Rheinische Post - Xanten and Moers
„Busfahrer sind Mangelware“
Als einziges Busunternehmen am Niederrhein bildet Verhuven Reisen aus Xanten Berufskraftfahrer für den Personenverkehr aus. Der Bedarf ist groß. Ein erhöhtes Lehrgeld um 30 Prozent soll angehenden Azubis ein Anreiz sein.

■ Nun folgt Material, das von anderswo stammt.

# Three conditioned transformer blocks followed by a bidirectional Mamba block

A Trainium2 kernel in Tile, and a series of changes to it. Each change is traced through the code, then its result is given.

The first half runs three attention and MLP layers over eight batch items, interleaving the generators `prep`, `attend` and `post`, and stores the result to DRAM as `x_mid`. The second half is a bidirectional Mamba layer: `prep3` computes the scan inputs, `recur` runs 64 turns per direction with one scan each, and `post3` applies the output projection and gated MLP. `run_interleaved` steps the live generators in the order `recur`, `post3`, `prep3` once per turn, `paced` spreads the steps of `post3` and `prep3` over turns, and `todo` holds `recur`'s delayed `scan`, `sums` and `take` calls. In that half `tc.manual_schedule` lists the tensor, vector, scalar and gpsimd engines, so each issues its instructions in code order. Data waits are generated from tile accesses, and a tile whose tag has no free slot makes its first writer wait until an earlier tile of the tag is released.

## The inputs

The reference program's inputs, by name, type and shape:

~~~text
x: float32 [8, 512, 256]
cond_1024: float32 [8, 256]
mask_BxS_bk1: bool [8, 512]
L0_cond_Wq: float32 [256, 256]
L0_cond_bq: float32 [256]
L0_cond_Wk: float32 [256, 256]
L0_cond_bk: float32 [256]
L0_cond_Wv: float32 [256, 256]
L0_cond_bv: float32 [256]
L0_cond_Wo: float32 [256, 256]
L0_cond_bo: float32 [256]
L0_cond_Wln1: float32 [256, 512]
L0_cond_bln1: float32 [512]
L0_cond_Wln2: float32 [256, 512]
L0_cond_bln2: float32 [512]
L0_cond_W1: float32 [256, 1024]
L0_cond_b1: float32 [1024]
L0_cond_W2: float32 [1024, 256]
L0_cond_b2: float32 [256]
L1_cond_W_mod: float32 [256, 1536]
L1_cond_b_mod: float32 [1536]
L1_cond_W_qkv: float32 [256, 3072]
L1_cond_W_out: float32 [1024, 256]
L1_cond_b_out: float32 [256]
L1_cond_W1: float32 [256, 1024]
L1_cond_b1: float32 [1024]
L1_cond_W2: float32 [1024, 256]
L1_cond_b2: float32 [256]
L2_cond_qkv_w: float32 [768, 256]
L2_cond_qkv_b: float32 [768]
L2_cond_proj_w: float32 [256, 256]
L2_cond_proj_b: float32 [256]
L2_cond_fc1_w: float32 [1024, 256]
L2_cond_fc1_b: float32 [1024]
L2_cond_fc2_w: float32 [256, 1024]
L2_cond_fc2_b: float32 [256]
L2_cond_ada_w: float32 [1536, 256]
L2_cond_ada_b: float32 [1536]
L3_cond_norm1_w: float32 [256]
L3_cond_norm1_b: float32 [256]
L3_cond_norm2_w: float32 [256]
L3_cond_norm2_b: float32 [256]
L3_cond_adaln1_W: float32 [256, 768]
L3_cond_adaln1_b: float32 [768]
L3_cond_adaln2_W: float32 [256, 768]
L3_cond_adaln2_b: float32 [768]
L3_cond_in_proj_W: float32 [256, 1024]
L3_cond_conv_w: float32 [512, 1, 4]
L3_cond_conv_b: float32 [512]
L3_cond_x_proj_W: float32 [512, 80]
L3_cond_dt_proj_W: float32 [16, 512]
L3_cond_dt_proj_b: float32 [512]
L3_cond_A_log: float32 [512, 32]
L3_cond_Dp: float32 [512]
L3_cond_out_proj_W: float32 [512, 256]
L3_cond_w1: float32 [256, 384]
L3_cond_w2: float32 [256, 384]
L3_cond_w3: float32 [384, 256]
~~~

XANTEN „Die sind so nervös und aufgeheizt, da brauchen wir keine Heizung in den Fahrschulbussen“, sagt Horst Scharkowski, langjähriger Mitarbeiter im Busunternehmen Verhuven. Seit knapp eineinhalb Jahren ist er auch zuständig für zehn junge Männer, die bei Verhuven eine Ausbildung zum Berufskraftfahrer im Personenverkehr machen. „Beweg was – werd Busfahrer!“heißt eine Initiative des Bundesverbandes Deutscher Omnibusfahrer (bdo). Eine Initiative, der sich Seniorchef Theo Verhuven und seine Söhne Martin (32) und Theo junior
(34) angeschlossen haben. Während Martin Verhuven im Unternehmen den Bereich Touristik leitet und für Reise- und Fernlinien verantwortlich ist, ist sein Bruder Theo Verhuven junior Geschäftsführer im Bereich Reisen und damit für den regelmäßigen Linien- und Schülerverkehr zuständig.
Was beide und wohl bundesweit alle Busunternehmer verbindet: Sie brauchen Männer und gerne auch Frauen, die den Führerschein Klasse D haben und Busse steuern können. Denn Verhuvens Flotte ist beachtlich: 61 Linienbusse, elf bis zwölf Meter lang; 20 Gelenkbusse, die es immerhin auf 18,75 Meter bringen; elf Reise- und Fernlinienbusse (14 Meter) sowie acht Kleinbusse und ein Taxi stehen in den Hallen und auf dem Gelände im Niederbruch, außerdem auf Betriebshöfen in Geldern (20), Kleve (zehn) und Neuss.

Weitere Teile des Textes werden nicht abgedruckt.